It was anything but a warm welcome back for Nancy Branscombe at city hall Tuesday night.

The Ward 6 councillor was taken to task for missing a rash of recent committee meetings.

"Councillor Branscombe, you haven't been here for four or five weeks," fired an angry Mayor Joe Fontana Tuesday evening.

Branscombe found herself in the hot seat, a seat the mayor repeatedly pointed out she hasn't been in very often lately.

"She wasn't at the meeting and therefore didn't have the benefit of the hour-and-a-half discussion," says Fontana.

But is the mayor's very public criticism fair?

Some fact checking shows that Brancombe's attendance at committee meetings has varied widely this year.

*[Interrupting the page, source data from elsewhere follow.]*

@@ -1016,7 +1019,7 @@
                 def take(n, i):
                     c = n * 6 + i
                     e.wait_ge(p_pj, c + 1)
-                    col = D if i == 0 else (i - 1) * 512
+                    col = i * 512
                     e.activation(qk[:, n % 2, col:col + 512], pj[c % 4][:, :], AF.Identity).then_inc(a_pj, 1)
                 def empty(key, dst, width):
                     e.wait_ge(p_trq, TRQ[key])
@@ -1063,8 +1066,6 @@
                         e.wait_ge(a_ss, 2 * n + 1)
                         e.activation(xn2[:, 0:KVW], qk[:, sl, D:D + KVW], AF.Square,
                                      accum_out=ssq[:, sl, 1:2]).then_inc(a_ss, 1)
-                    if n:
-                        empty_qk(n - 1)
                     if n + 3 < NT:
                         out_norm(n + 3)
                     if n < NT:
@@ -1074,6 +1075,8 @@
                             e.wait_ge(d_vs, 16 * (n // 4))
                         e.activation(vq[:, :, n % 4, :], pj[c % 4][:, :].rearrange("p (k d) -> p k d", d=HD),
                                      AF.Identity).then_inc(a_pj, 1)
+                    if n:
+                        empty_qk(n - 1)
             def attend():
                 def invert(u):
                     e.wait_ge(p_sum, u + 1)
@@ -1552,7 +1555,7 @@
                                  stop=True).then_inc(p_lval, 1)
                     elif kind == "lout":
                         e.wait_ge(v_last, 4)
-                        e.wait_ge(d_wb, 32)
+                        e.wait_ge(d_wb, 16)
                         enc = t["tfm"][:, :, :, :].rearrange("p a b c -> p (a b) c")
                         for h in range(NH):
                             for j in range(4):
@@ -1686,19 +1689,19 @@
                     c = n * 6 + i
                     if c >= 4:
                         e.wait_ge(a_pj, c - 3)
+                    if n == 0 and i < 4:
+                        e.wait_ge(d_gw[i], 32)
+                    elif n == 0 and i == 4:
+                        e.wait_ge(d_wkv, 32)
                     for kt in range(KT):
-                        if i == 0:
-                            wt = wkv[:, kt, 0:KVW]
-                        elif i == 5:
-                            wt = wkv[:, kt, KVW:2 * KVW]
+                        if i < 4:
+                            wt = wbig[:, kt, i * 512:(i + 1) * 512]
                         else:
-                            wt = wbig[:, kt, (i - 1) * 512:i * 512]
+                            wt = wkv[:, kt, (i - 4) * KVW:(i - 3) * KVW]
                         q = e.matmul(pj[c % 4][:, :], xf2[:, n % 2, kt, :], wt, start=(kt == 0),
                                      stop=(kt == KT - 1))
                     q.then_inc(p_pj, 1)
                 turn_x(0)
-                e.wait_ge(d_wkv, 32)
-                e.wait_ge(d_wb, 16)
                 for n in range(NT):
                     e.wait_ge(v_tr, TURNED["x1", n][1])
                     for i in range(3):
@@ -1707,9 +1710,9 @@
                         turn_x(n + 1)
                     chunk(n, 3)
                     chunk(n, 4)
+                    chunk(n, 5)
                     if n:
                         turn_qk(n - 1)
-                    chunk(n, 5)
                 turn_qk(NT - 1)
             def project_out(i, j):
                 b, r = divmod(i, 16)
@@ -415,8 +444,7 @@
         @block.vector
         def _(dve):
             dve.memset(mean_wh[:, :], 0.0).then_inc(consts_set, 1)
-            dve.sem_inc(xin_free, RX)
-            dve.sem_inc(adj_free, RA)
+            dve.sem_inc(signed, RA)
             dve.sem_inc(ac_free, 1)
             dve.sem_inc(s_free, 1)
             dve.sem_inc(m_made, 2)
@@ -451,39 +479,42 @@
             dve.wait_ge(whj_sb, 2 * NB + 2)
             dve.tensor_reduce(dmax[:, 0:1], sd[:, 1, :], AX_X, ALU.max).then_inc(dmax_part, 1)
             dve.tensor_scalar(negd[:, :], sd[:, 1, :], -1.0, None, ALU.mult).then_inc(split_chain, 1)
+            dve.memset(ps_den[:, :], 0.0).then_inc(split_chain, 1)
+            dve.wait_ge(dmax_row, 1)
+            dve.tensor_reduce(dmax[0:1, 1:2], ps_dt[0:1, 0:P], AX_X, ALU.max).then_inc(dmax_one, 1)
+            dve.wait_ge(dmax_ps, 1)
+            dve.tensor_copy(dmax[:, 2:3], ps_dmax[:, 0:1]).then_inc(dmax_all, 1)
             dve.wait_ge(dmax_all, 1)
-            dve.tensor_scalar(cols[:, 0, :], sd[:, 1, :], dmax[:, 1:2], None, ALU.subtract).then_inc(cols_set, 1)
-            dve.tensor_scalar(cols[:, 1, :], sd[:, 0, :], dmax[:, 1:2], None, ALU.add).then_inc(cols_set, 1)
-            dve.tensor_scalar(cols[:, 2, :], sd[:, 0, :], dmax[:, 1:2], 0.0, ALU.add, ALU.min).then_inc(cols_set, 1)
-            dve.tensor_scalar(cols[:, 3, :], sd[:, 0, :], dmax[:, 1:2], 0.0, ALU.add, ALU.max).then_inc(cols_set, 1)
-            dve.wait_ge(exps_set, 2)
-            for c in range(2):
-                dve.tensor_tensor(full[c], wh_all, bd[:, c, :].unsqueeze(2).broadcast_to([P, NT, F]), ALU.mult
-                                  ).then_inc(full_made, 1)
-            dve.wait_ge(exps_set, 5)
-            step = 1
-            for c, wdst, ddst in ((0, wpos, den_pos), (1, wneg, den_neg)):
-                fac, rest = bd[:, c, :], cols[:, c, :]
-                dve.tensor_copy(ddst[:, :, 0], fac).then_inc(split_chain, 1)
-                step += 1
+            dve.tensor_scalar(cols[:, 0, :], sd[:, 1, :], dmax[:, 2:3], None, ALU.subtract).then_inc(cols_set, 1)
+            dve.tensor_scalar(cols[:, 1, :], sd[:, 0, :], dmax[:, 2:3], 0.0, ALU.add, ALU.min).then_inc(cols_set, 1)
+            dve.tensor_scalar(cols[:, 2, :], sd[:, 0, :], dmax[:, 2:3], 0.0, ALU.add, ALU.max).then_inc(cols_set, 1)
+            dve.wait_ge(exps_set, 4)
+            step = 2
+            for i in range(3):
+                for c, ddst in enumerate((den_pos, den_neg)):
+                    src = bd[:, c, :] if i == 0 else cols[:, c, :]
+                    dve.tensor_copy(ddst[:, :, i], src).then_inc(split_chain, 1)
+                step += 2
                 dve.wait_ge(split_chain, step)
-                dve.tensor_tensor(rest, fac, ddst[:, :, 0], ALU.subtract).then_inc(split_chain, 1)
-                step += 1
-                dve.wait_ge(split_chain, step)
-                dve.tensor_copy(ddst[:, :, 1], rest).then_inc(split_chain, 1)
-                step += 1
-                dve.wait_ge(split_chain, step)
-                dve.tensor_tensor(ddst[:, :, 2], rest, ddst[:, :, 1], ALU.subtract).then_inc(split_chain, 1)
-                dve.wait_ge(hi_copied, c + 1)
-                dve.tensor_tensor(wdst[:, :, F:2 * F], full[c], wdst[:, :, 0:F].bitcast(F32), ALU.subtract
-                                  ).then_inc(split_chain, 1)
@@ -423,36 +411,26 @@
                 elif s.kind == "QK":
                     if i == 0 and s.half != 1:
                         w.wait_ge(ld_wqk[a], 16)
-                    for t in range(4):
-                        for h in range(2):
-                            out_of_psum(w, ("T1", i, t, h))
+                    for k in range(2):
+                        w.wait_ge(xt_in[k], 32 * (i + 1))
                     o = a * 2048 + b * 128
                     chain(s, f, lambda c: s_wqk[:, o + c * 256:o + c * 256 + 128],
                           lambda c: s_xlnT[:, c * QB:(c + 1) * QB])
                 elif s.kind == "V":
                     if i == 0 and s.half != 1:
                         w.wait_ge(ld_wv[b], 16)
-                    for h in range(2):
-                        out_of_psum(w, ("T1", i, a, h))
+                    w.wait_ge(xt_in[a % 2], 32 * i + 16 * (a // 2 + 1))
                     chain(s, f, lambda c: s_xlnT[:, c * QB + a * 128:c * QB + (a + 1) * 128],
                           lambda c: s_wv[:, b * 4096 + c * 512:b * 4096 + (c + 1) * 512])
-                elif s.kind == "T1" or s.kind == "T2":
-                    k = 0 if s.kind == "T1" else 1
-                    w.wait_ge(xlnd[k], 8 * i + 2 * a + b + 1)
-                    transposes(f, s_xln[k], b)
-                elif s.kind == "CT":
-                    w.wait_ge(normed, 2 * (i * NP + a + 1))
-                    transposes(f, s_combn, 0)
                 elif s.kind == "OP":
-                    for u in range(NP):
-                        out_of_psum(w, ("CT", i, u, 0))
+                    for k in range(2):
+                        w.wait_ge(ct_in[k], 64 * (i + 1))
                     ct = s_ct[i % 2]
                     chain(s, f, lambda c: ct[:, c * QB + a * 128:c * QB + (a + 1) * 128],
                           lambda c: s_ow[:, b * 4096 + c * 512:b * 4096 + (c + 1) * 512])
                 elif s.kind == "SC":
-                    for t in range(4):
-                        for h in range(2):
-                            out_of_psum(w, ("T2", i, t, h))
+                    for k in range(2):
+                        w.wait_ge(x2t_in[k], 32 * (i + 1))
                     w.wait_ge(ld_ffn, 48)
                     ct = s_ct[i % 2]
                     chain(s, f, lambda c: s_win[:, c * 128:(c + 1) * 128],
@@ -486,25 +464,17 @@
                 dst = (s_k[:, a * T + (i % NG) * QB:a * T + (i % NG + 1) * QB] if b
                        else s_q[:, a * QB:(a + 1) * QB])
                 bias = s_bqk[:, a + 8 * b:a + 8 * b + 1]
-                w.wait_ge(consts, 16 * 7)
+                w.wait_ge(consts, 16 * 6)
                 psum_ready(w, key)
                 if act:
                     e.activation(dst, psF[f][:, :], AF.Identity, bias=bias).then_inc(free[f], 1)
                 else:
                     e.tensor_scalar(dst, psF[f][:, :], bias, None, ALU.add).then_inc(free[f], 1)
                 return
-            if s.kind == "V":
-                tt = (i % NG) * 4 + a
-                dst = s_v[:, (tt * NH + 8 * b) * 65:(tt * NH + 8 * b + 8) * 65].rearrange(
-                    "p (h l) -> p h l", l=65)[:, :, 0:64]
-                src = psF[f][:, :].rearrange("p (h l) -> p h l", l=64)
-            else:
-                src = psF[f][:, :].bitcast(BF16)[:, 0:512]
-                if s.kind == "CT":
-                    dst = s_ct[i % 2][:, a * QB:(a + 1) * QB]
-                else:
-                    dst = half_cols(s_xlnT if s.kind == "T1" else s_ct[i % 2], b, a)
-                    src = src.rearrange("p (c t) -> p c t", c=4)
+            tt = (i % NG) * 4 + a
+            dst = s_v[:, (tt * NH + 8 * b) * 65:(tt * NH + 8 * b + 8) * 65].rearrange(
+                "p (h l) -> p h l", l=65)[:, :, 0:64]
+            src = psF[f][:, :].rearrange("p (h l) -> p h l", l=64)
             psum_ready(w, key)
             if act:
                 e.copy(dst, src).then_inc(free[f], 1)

She attended 10 of 16 planning meetings, an attendance rate of 62.5 per cent.

At Corporate Services meetings her attendance is 11 out of 17 or 65 per cent.

She has missed just one of three Audit Committee meetings and she has an 82 per cent attendance record at council meetings.

"Obviously you try to make as many of these meetings as you can, you have family and other obligations and that's all it was," says Branscombe.

A health issue kept her away for two weeks in April and a family trip to China forced her to miss meetings in May and June.

Councillor Stephen Orser, who recently had his own attendance problems at the Middlesex-London Health Unit, says politicians need to be held accountable.

"This is the problem, we need to change the rules at city hall so that attendance is a must and if you don't attend you don't get paid," says Orser.

Orser has also criticized Branscombe's intention to take a leave of absence to run as a candidate in London North Centre if a provincial election is called.

"You can't ride two horses. You can't be a councillor and a candidate in an election," says Orser.

"I do believe I carry my share of the workload and that's really all I have to say about it," says Branscombe.